Physician-made pericardium stent graft as a potential endovascular alternative for infectious aortic disease – an ex-vivo proof-of-concept study

Introduction

The treatment of infectious aortic disease, such as infected native aortic aneurysms or aortic fistulas is still challenging. Open surgical debridement and reconstruction using biological material is the treatment of choice. ¹ This includes, for example, autologous deep vein, cryopreserved cadaveric aorta or bovine pericardial prostheses. However, these procedures are associated with high morbidity and mortality. ¹ Thus, long-term antibiotic treatment together with the best supportive care measures avoiding invasive graft removal is being discussed more frequently. ²

Often, such high-risk patients present as emergencies with bleeding complications at risk of death. In these cases, a standard polyester stent graft can be implanted as a bridging procedure. After stabilisation, the stent graft is typically replaced by open means, as the biologically inactive fabric of the covered stent grafts cannot be effectively treated with current anti-infective agents and consequently becomes infected, too. ¹

The question arises whether other materials can be used as primary fabric in such detrimental situations, less susceptible to infections or on which anti-infective agents work better than on alloplastic materials. In addition, a better outcome due to reduced invasiveness might be achieved with an endovascular procedure using biologically covered stent grafts.

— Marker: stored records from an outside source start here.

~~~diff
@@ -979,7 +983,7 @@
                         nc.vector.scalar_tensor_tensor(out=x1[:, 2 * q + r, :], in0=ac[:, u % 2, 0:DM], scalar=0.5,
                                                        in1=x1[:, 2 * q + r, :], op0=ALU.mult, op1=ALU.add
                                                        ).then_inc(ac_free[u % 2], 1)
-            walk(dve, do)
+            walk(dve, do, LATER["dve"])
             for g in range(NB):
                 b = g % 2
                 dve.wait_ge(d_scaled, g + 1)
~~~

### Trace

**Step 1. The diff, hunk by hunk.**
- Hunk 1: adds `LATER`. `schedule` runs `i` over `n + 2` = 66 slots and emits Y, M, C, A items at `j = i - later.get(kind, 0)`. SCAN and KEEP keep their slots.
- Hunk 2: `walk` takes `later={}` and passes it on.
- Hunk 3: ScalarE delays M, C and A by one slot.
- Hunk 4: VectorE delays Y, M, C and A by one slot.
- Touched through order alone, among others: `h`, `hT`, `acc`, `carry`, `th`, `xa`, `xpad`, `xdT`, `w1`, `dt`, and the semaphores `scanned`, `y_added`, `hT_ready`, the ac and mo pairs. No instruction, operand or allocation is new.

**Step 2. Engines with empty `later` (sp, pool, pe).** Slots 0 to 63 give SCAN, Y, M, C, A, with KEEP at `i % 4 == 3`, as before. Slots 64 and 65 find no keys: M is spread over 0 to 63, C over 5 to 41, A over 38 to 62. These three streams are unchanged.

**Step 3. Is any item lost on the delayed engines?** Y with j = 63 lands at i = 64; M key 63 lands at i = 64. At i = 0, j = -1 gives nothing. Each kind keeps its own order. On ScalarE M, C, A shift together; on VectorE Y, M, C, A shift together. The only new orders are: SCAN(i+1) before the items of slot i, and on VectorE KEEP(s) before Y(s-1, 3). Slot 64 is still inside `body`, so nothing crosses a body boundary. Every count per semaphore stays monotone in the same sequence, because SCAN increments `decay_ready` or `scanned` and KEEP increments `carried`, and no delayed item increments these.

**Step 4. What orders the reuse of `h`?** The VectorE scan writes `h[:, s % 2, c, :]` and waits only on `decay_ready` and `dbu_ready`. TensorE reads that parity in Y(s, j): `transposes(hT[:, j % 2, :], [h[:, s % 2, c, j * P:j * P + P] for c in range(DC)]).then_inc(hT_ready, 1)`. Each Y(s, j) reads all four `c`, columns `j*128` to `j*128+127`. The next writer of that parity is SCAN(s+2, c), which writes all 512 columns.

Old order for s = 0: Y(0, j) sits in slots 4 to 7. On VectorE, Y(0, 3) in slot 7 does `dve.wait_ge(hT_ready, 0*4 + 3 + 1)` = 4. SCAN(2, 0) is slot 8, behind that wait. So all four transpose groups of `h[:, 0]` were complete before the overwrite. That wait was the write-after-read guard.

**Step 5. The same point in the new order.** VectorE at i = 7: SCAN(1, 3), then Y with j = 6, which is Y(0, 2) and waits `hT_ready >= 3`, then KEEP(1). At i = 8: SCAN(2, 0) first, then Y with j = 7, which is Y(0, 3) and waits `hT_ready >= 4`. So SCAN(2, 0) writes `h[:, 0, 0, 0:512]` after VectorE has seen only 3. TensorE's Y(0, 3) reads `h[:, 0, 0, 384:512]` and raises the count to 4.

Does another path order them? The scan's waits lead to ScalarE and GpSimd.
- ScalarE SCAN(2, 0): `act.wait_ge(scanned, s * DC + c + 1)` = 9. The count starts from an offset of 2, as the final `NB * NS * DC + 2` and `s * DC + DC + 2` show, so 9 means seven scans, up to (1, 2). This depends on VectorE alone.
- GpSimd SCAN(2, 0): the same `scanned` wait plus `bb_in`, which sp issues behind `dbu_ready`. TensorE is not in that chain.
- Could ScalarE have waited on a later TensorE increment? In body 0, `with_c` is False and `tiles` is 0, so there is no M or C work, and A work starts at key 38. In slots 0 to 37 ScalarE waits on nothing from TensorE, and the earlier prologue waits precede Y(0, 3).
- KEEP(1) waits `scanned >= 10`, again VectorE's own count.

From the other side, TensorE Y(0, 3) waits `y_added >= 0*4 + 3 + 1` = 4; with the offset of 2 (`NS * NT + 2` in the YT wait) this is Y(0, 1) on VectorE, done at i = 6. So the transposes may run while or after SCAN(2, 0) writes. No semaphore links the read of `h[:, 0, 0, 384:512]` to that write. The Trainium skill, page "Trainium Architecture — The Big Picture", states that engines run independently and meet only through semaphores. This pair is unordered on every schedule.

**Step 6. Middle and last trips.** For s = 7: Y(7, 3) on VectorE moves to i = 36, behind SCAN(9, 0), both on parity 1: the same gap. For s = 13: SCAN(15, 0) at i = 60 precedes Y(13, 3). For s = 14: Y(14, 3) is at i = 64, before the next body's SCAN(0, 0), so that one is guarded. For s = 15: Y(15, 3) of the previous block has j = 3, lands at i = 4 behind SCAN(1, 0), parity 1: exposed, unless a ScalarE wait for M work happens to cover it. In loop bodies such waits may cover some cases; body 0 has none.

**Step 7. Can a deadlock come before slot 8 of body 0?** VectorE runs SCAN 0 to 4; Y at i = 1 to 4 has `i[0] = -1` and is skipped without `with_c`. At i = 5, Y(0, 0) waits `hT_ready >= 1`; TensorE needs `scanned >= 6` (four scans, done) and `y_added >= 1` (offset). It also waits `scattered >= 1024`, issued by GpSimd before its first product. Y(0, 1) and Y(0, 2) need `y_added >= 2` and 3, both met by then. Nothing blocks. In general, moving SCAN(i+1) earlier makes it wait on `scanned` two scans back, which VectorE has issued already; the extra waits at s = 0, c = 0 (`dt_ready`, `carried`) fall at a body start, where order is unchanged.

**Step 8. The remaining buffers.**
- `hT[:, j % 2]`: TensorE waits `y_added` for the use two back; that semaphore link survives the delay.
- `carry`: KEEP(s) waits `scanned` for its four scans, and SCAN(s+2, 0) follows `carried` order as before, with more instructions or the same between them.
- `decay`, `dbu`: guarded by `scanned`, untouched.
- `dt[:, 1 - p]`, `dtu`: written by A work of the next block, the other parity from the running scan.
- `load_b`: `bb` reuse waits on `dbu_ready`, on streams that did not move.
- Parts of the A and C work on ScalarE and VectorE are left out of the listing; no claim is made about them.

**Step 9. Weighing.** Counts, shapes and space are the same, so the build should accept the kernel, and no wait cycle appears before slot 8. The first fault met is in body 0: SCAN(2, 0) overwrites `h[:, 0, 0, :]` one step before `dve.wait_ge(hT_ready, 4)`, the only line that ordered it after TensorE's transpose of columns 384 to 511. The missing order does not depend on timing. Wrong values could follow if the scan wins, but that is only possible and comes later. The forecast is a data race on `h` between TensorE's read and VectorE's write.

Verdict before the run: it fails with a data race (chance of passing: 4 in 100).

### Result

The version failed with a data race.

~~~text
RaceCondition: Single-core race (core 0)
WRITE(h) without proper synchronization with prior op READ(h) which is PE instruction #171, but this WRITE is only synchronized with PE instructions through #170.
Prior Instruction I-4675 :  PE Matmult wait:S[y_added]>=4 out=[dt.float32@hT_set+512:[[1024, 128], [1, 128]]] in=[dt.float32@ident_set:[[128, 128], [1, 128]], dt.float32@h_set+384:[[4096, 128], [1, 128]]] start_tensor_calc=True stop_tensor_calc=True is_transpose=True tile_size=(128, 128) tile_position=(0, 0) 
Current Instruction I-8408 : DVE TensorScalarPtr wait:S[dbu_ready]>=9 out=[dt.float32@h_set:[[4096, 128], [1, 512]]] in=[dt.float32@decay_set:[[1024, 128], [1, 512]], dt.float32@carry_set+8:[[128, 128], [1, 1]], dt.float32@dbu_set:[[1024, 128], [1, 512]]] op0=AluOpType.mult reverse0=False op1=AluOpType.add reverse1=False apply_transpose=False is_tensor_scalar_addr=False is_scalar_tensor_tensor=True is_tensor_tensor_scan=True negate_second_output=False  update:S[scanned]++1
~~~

As demonstrated more than 20 years ago for cardiac stents, other materials, such as bovine pericardium can be used instead of polyester to cover stent grafts. ³ Here, successful implantation has been shown in animal experiments and in humans. ³

For this purpose, a novel proof-of-concept in an ex-vivo model elucidates, whether the preparation of such a “biological aortic stent graft” is possible at all.

Technique

We performed the implantation in a 3D ex-situ model, initially used as a prototype of a fenestrated stent graft. The pericardium stent graft could be unpacked and released without any problems. A proper positioning with sufficient sealing was achieved (Supplemental Figure 2C and D, Video S2).

Discussion

In this proof-of-concept experiment, we demonstrated that it is technically feasible to prepare a pericardium aortic stent graft and implant it successfully after re-sheathing in an ex-vivo model.

Applications of such a prosthesis could be numerous: For example, pericardial stent grafts could be implanted as a permanent solution in the case of infections in high-risk patients. Or, one could consider implanting this prosthesis primarily in patients with aortic fistulas who are at high perioperative risk, followed by either open surgical or endoscopic debridement, lavage, drainage and fistula closure. Even further modifications incorporating fenestrations or branches are thinkable. ⁴ Additionally, the prosthesis could be soaked in rifampicin or loaded with bacterial phage.

It is debatable whether there is enough time to create such a stent graft in emergency cases. In our experience, the time required for this corresponds to that of a physician-modified fenestrated prosthesis with approx. 2–3 fenestrations, for which we work with two teams. One team takes care of the patient (from positioning to washing and draping), the puncture and the wire placement. The other team creates the prosthesis. The duration to prepare such a graft naturally depends on experience and practice, which must be taken into account when fabricating such prostheses.

Further technical considerations include using staple sutures instead of hand-sewing. Re-sheathing could be facilitated by loading the stent graft to a large DrySeal sheath (W. L. Gore & Associate, Newark, USA) as described by the PERTINI method ⁵ (Video S3).

As an alternative to the technique described above, in urgent cases it is also possible to modify the pioneering work of Parody and colleagues from 1991 ⁶ : After preparation of the pericardial tube graft as described above (steps 1 to 6), Palmaz stents are loaded proximally and distally on valvuloplasty balloons and fixed to the pericardium by sutures. The graft can then be loaded on an appropriately sized sheath and deployed by retracting the sheath and inflating the balloons.

Conclusion

The handmade creation of a bovine pericardium covered stent prosthesis as well as the re-sheathing and deployment is technically feasible. Further studies on simulators and animal models are required for verification of the technique and durability. This proof-of-concept should also encourage reflection on whether the materials used today should be further developed to prevent prosthetic infections.